No es, sin embargo, la única materia cuya inclusión en este proyecto de ¡129 artículos! resulta discutible. Además de una serie de disposiciones sobre la contratación de los asesores de confianza de las principales autoridades del país —a las que tendría que atenerse la administración entrante—, el texto aborda materias tan disímiles como la ley eléctrica y las obligaciones de las empresas para con los enfermos electrodependientes; la habilitación de Enap para participar en proyectos de hidrógeno verde; la creación de un Comité Interministerial para el Desarrollo Sostenible; la modificación del calendario de instalación de 13 servicios locales de educación pública (SLEP); la postergación, hasta 2030, de la nueva estructura curricular de la educación básica y media; la suspensión de la vigencia de todos los reavalúos de bienes raíces que debían entrar a regir en 2026 y 2028, que se postergan para 2027 y 2029, respectivamente, o la entrega a la Subsecretaría de Derechos Humanos de facultades para realizar investigaciones administrativas sobre orígenes y familiares de personas adoptadas irregularmente. Esto, entre otras numerosas propuestas, que hasta incluyen la creación de un segundo juzgado de policía local en Calama o la forma en que debe aplicarse la inhabilidad para contratar con el Estado a quienes hayan sido condenados por infracción a los derechos del trabajador.

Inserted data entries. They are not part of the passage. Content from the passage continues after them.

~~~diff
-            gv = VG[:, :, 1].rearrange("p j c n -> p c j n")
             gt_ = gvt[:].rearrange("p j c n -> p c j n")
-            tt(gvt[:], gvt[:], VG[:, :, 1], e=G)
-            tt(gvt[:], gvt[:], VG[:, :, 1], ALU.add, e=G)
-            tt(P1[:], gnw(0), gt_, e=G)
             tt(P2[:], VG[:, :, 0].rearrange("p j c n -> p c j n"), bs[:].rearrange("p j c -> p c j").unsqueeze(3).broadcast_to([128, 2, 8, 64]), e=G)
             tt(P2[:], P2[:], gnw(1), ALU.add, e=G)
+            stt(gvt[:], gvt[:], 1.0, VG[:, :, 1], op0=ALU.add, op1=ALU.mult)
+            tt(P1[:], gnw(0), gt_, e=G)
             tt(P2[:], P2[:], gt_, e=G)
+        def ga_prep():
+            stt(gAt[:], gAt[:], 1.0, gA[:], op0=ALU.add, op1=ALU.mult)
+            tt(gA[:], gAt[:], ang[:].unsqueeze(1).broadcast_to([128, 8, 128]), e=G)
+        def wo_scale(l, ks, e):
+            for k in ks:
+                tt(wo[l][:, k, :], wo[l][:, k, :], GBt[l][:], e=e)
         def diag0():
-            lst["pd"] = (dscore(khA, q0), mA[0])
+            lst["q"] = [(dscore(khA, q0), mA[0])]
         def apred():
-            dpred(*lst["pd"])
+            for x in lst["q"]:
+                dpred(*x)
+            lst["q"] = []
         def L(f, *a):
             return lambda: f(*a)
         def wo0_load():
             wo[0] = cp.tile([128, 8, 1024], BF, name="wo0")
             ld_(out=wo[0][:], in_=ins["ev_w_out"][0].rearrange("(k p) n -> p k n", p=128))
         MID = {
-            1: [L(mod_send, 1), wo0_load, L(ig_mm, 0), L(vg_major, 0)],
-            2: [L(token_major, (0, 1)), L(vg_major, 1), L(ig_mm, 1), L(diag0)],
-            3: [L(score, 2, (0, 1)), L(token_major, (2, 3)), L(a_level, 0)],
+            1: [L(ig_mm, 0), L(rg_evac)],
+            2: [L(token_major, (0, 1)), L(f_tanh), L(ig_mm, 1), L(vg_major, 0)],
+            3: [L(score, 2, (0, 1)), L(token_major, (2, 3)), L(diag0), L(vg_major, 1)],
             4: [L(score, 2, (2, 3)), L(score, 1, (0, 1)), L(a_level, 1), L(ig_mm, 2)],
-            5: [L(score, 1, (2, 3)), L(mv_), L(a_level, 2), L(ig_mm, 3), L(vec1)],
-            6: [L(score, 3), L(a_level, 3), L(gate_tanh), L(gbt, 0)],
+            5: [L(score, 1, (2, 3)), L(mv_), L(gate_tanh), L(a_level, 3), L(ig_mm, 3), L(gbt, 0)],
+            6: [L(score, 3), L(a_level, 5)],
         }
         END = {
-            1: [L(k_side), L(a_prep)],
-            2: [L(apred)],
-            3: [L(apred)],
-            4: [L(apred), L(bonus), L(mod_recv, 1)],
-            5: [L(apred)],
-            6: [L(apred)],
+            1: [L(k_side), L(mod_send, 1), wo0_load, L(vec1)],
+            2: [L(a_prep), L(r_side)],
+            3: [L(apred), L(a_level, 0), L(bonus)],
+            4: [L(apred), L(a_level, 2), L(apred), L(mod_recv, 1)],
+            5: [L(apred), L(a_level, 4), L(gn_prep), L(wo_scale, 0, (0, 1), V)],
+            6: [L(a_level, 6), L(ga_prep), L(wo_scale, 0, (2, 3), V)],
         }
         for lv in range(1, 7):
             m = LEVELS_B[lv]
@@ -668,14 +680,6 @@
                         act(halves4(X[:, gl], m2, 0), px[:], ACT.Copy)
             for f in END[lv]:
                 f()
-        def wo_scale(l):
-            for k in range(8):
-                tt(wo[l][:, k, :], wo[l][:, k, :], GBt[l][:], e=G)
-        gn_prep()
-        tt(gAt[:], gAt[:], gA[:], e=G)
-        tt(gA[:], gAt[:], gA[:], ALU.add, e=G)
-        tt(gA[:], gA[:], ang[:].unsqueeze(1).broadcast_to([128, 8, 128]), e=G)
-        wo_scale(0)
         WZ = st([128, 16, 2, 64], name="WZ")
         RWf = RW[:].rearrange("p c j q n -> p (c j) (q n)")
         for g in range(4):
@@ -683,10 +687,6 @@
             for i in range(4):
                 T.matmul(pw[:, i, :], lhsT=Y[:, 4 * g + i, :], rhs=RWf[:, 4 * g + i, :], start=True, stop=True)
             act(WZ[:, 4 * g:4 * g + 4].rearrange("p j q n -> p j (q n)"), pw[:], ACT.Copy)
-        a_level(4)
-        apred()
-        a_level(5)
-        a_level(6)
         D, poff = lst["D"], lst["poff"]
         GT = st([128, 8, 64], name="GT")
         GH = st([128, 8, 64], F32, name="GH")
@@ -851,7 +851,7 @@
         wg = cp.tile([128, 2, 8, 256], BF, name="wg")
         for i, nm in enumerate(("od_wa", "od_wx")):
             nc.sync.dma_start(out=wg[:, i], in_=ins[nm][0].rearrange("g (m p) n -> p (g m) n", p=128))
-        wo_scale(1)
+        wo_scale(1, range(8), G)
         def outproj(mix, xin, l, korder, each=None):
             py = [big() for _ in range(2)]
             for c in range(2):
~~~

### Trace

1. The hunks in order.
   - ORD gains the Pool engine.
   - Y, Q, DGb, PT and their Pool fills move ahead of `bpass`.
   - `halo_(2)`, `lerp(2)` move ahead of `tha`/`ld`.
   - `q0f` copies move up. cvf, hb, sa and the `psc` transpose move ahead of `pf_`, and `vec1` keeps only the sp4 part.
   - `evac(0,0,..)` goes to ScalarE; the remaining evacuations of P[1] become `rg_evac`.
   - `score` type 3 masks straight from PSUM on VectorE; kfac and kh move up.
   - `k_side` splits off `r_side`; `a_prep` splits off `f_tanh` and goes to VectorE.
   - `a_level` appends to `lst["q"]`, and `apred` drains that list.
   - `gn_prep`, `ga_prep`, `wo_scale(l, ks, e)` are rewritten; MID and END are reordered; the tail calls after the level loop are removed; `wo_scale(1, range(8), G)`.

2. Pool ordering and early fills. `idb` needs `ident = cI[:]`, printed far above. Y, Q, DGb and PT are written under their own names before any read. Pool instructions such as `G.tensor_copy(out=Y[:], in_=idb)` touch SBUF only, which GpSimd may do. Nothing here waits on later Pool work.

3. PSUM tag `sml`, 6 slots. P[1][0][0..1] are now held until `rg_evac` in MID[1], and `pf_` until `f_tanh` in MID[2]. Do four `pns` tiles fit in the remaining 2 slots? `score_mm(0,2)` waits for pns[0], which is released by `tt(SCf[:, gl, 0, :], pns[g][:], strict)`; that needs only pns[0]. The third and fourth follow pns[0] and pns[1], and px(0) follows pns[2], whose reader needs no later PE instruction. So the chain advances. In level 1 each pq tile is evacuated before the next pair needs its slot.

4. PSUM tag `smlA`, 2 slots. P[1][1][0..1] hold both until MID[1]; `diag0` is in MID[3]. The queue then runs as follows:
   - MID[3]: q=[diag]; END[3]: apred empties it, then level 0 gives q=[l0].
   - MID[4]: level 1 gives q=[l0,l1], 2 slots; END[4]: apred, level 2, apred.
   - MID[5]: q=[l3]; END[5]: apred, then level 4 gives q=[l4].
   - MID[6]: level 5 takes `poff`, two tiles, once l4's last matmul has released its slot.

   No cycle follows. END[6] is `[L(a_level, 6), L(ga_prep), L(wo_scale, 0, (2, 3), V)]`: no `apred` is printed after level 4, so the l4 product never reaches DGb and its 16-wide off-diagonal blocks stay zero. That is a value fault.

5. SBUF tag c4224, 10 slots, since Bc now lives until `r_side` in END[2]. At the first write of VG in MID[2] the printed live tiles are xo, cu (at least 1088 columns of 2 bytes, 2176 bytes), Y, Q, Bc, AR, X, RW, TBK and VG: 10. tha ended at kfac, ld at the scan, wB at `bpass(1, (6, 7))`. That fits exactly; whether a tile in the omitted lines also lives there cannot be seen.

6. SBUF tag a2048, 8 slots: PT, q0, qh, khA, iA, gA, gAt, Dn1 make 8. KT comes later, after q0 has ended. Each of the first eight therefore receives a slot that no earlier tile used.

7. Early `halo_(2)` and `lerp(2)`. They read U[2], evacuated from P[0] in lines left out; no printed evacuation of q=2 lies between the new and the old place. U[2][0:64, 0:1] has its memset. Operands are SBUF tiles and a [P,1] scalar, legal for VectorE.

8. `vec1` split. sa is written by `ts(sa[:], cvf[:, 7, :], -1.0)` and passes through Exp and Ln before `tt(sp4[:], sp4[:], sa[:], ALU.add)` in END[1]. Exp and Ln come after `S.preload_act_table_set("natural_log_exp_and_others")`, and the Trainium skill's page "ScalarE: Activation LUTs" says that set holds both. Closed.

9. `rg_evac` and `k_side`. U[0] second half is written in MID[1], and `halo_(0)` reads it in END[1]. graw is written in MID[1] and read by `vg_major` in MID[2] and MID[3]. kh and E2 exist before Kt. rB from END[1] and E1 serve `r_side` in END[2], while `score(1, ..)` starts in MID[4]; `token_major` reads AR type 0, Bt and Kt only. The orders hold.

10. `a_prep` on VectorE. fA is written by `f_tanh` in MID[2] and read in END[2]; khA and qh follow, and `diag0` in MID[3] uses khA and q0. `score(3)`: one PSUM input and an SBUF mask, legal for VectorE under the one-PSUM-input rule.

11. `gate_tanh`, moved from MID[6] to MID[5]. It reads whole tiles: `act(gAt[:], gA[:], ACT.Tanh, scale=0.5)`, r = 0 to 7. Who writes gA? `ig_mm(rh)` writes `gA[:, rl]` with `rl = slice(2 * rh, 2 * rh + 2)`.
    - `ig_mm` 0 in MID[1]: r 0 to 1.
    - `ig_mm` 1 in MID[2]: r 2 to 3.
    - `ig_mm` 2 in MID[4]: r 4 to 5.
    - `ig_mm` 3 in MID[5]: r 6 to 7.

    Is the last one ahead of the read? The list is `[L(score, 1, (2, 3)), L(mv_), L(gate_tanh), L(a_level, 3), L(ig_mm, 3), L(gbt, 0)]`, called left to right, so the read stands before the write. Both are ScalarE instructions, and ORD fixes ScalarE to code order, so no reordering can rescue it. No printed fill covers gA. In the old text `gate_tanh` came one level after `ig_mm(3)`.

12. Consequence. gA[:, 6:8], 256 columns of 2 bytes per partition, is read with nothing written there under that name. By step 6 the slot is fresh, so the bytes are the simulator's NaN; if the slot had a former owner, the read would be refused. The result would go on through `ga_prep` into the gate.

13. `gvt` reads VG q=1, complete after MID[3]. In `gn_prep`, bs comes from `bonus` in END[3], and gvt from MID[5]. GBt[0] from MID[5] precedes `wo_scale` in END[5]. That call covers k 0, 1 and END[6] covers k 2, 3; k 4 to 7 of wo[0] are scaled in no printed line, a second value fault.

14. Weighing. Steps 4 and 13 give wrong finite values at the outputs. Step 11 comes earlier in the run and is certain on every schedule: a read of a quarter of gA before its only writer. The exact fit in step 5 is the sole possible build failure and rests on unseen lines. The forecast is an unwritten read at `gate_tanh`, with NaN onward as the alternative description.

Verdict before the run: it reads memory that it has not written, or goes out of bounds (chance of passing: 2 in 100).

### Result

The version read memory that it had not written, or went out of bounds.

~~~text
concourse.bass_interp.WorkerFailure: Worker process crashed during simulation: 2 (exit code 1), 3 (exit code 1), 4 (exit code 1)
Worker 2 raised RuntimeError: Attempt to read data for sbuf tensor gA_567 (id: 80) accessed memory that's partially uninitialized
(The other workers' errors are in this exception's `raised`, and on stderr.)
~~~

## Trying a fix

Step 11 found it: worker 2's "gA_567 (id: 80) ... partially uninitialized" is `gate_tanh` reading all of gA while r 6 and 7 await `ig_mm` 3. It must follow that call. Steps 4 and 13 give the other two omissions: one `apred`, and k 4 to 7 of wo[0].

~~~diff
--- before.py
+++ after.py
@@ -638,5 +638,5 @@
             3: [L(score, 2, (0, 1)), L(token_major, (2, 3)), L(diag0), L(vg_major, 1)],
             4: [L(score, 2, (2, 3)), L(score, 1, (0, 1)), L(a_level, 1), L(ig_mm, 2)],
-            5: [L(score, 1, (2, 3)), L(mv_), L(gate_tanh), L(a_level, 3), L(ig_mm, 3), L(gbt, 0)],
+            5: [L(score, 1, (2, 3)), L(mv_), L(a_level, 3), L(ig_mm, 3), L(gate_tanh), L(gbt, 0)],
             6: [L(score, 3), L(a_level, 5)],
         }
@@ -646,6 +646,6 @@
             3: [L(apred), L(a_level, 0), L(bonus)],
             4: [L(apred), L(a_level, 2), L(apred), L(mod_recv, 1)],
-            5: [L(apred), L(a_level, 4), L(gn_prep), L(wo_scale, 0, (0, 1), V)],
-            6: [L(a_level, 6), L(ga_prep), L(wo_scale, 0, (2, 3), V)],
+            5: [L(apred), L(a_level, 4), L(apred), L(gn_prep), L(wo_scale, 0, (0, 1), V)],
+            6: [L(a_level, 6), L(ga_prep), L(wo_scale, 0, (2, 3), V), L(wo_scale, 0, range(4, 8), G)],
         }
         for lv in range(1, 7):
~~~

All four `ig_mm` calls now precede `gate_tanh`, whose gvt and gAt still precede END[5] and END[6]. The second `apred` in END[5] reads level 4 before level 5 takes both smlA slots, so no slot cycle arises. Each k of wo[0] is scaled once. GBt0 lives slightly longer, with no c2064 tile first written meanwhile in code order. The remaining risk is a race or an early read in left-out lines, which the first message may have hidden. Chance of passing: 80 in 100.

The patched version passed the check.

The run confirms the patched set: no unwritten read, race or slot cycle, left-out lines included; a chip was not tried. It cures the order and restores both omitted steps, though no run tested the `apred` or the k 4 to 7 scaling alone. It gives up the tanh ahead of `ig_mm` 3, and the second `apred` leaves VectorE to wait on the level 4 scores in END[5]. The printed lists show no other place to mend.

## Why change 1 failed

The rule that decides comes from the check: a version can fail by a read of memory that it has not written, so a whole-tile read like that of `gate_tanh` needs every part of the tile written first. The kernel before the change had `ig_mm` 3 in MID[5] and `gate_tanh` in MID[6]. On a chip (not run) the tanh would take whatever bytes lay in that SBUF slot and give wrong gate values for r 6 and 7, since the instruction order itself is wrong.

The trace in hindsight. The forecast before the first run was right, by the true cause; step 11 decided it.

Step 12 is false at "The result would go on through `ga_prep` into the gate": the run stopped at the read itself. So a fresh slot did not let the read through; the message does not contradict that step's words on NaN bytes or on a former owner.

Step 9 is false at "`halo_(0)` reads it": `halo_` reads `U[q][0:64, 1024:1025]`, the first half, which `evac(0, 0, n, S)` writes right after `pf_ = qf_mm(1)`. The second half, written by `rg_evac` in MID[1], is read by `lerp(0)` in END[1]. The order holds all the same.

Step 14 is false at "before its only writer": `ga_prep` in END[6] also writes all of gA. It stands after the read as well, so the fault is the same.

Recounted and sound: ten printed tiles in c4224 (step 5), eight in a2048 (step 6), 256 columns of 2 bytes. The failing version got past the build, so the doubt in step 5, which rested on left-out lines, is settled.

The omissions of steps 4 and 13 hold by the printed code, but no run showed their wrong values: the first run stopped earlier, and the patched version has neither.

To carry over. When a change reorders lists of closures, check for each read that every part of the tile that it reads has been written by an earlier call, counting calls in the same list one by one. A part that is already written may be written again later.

Con todo, tal vez lo más revelador sean los artículos que establecen excepciones para la norma que, a partir de 2027, obligará a jubilarse a los funcionarios del Estado mayores de 75 años, aprobada en la ley de reajuste del año pasado. Como se recordará, meses después de esa aprobación, que en su momento pasó casi desapercibida, autoridades de universidades públicas levantaron la voz para advertir de los problemas que acarrearía; entre otros, la partida obligada de académicos ilustres. Ello generó un debate nacional, en que se hizo notar que incluso ministros del actual Gobierno excedían esa edad. Pudo pensarse que tal experiencia, ejemplo de los resultados de este tipo de apresurada legislación miscelánea, sería aleccionadora y que se entendería que cambios de esa importancia ameritan una discusión profunda, que permita abordar todos sus alcances. En vez, el Gobierno no ha encontrado nada mejor que intentar corregir lo obrado incorporando otra vez el tema en un proyecto de reajuste cuyo solo índice de muy distintas materias ocuparía varias páginas.